━━ Given data
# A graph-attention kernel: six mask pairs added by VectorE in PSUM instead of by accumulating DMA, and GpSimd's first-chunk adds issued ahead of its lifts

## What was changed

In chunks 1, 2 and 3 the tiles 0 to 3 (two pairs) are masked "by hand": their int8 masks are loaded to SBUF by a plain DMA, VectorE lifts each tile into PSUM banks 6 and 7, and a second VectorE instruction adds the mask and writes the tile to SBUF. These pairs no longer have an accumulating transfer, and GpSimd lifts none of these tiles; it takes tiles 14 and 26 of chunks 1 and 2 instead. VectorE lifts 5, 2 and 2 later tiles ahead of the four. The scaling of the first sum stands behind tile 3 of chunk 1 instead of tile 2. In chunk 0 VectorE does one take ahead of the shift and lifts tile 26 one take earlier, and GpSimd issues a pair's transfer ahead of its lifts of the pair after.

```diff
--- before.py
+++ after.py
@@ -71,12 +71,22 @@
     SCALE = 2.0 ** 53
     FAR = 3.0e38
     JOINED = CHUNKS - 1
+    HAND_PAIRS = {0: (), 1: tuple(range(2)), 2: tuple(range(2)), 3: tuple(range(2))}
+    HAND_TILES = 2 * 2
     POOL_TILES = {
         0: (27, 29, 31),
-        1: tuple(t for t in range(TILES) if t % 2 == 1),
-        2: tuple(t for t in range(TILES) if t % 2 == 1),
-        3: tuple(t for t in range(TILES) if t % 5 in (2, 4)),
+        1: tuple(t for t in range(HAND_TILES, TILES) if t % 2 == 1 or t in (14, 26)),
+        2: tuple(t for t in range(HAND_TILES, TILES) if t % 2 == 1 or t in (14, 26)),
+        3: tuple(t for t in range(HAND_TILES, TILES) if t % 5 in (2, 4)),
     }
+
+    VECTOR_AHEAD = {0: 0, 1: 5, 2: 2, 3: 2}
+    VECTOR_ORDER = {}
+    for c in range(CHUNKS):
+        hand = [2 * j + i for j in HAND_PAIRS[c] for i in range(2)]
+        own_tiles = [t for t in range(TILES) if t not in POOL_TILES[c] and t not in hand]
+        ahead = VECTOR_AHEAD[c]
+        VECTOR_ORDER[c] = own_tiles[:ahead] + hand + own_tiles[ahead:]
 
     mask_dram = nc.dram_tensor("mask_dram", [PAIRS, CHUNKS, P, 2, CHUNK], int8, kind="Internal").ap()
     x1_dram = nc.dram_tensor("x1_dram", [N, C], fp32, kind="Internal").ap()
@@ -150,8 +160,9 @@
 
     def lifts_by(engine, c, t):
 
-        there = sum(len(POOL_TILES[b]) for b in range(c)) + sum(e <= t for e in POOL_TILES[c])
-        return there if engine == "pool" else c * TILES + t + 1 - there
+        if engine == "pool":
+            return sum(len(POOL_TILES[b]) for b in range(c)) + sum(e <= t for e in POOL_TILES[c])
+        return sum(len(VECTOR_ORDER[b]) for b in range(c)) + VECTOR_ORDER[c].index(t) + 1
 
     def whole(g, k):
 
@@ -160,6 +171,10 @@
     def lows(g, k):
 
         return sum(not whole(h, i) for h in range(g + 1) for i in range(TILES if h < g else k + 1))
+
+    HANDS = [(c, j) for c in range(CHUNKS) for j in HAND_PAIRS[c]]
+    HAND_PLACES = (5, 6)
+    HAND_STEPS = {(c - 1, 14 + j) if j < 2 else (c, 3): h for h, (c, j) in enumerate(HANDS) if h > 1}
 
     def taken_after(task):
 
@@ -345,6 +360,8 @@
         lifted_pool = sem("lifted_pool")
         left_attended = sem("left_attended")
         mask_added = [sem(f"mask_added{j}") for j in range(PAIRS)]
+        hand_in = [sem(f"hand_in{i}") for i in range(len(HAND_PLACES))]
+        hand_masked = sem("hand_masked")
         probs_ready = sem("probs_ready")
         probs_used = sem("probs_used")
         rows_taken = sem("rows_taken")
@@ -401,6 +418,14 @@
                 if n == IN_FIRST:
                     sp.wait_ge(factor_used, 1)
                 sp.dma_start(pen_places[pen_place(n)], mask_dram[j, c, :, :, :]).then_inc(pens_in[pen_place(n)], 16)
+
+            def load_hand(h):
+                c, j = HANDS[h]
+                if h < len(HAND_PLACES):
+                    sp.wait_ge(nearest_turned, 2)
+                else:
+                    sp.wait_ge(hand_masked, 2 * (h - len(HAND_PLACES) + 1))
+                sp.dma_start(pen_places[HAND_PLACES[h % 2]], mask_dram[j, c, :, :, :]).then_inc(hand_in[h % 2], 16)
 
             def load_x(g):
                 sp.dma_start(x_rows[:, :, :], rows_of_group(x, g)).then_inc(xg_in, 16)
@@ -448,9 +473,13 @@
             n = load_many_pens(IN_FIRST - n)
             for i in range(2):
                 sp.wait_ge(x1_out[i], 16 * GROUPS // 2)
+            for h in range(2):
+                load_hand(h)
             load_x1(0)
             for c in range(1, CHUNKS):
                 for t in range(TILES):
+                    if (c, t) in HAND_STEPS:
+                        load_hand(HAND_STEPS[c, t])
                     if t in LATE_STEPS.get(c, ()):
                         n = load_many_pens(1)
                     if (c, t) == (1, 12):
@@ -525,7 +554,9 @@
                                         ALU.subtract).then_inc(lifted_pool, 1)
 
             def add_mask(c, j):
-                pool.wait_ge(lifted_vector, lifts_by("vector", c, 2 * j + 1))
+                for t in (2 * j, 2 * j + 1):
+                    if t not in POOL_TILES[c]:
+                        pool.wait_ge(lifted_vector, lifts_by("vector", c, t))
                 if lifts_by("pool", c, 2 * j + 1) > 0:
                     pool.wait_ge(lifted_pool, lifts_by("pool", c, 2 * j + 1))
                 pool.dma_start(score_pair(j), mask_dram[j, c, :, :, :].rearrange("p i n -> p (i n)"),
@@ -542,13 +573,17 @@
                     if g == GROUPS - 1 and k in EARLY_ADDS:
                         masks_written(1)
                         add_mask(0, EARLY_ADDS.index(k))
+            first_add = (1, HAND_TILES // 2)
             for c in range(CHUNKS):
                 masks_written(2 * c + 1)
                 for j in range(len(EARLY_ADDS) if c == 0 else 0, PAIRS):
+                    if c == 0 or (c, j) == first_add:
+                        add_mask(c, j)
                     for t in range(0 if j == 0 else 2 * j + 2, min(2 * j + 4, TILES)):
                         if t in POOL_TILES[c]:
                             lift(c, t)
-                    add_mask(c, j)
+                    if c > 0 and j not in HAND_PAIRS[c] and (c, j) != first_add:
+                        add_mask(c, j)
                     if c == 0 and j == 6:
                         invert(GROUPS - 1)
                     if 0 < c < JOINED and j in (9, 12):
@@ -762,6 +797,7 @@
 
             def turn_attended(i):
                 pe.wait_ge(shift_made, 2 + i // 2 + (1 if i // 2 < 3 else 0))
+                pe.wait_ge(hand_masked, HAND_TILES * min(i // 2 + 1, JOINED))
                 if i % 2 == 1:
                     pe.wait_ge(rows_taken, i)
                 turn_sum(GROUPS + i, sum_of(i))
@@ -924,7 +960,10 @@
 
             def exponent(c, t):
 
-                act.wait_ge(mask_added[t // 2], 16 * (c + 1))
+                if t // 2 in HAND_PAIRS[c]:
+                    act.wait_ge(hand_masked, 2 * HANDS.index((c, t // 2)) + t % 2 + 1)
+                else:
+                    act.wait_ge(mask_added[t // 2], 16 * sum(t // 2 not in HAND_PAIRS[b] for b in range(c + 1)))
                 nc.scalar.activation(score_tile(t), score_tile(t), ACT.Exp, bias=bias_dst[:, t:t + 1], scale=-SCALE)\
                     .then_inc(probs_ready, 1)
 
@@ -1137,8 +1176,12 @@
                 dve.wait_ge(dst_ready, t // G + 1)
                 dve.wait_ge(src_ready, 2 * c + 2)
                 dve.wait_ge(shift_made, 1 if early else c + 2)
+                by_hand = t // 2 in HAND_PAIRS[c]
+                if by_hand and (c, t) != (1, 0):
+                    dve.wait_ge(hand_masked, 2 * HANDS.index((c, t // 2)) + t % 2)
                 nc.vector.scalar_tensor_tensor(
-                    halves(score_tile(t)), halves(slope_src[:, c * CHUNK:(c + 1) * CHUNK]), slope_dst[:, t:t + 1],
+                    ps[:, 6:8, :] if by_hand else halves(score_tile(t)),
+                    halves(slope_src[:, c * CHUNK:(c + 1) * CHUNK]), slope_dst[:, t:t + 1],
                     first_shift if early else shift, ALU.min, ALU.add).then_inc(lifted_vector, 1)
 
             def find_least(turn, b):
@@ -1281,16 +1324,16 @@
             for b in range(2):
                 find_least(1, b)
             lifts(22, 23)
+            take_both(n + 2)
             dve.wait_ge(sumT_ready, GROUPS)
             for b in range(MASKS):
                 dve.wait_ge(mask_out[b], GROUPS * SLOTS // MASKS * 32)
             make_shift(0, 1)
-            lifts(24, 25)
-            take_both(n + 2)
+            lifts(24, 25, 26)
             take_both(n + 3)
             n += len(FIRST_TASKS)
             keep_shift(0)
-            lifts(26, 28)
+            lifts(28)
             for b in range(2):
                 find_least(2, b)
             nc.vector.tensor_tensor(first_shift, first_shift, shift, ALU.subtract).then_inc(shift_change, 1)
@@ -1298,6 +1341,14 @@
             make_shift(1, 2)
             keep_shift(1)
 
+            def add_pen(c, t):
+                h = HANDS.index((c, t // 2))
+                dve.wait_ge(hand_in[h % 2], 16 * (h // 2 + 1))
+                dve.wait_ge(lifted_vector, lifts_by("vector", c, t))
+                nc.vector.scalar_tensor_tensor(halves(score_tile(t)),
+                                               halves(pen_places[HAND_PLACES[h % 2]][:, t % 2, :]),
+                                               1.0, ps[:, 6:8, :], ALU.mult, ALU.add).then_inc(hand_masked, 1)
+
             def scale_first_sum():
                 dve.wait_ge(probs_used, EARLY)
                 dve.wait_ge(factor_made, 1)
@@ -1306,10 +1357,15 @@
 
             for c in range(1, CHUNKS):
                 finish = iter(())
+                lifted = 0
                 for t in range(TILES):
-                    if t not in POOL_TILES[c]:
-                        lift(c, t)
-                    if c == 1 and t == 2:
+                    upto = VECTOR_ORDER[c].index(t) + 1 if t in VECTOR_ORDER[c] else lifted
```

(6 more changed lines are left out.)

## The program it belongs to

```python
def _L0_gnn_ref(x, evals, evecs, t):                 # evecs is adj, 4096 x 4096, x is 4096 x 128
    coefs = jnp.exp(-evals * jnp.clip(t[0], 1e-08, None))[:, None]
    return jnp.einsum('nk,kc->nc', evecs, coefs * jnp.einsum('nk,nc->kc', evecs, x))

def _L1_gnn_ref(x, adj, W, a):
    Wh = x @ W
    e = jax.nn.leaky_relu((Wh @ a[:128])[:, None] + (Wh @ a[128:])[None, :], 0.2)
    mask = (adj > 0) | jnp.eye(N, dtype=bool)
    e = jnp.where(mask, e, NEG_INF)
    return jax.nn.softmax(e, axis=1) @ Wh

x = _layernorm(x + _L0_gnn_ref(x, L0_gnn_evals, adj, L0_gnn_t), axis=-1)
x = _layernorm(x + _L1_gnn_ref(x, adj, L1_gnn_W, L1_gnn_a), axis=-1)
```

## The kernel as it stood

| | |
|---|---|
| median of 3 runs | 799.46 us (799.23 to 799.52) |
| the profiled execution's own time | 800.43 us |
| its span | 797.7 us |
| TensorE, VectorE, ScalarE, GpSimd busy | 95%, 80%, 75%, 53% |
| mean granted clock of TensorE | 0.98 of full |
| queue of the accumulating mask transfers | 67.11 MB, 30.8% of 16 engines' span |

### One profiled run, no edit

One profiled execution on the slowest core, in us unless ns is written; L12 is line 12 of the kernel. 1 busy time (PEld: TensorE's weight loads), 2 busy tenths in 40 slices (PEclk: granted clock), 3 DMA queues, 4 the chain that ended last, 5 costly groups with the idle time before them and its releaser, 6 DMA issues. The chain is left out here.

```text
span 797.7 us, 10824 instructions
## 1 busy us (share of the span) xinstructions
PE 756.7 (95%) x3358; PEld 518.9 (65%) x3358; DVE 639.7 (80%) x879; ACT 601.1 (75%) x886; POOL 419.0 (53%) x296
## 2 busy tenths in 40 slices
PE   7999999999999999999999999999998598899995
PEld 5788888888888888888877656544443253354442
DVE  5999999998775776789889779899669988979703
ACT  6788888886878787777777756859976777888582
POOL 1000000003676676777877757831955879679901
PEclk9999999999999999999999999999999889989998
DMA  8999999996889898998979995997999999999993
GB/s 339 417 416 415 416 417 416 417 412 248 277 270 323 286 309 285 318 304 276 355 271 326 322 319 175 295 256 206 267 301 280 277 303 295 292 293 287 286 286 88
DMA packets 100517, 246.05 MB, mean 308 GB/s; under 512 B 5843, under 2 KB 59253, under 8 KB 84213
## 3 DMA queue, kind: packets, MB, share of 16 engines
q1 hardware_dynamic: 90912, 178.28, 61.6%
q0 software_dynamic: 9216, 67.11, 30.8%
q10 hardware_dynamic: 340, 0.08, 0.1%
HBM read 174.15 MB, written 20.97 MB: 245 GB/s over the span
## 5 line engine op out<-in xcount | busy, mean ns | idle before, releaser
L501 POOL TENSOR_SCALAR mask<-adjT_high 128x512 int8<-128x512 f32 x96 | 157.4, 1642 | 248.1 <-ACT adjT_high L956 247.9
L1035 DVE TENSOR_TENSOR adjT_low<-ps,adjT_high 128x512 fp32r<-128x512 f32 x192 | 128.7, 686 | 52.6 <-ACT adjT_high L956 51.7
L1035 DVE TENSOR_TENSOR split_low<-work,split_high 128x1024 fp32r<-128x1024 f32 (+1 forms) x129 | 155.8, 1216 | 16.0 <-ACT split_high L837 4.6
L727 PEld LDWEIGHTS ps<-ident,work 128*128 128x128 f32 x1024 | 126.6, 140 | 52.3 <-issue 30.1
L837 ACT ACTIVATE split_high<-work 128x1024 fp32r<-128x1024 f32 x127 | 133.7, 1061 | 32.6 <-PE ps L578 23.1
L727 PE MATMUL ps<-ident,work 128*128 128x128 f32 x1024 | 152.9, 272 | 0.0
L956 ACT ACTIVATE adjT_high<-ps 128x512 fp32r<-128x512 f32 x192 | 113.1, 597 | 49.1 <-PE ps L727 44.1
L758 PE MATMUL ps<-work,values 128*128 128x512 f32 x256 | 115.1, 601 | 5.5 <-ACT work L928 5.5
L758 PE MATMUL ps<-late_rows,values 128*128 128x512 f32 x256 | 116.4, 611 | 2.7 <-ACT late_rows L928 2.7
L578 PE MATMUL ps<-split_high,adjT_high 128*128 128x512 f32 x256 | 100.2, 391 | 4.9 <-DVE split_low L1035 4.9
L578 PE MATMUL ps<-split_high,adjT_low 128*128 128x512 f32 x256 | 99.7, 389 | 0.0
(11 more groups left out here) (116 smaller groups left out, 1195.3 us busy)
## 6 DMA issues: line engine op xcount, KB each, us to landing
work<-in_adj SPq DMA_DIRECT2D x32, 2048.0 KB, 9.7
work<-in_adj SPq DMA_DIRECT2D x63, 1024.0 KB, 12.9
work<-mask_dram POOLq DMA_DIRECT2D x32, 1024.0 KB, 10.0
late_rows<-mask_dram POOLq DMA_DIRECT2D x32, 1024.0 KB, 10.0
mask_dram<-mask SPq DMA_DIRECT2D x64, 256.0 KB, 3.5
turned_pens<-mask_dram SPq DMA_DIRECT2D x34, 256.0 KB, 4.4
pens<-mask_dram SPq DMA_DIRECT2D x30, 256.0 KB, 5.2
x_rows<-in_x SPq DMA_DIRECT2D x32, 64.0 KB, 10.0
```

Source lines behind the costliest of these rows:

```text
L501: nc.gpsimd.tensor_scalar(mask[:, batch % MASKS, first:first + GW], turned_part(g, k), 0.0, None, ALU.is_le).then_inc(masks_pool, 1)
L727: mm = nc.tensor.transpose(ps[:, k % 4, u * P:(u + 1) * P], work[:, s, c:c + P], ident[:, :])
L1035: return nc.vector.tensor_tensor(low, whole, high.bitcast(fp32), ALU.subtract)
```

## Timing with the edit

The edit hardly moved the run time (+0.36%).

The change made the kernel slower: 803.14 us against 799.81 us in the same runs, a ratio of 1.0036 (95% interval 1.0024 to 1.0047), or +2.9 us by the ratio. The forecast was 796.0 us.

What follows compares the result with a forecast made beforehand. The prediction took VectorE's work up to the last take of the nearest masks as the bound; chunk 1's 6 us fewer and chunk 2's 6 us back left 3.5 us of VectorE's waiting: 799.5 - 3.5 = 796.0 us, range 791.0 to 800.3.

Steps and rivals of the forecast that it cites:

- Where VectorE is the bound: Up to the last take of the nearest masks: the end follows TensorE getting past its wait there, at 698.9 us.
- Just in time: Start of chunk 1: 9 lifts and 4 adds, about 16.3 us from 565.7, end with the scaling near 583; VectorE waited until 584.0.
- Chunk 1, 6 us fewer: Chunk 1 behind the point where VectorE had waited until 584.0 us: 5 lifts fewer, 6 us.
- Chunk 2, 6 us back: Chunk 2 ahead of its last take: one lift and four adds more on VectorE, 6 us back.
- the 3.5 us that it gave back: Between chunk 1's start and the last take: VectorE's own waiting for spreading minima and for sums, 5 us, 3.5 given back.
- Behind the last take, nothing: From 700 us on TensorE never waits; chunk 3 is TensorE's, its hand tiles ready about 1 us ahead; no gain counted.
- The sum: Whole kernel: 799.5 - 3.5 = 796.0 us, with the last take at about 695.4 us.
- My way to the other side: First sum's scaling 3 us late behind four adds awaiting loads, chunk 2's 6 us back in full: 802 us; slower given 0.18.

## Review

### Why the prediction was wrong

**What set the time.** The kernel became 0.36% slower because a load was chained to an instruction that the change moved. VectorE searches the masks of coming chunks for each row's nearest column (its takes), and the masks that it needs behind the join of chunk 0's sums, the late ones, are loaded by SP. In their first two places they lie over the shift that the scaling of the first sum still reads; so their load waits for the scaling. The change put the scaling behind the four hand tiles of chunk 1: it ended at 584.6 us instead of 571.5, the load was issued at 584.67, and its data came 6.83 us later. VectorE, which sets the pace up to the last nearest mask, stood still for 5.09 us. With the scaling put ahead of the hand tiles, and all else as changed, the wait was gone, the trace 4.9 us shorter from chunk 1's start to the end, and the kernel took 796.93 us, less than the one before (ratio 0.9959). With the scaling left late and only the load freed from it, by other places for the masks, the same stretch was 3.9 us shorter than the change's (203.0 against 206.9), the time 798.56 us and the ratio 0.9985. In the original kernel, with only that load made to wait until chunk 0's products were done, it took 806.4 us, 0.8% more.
━━━━
» **What the task asks**: Going through the entries, return every line holding the word "engines".

» **Written response**:
| queue of the accumulating mask transfers | 67.11 MB, 30.8% of 16 engines' span |
## 3 DMA queue, kind: packets, MB, share of 16 engines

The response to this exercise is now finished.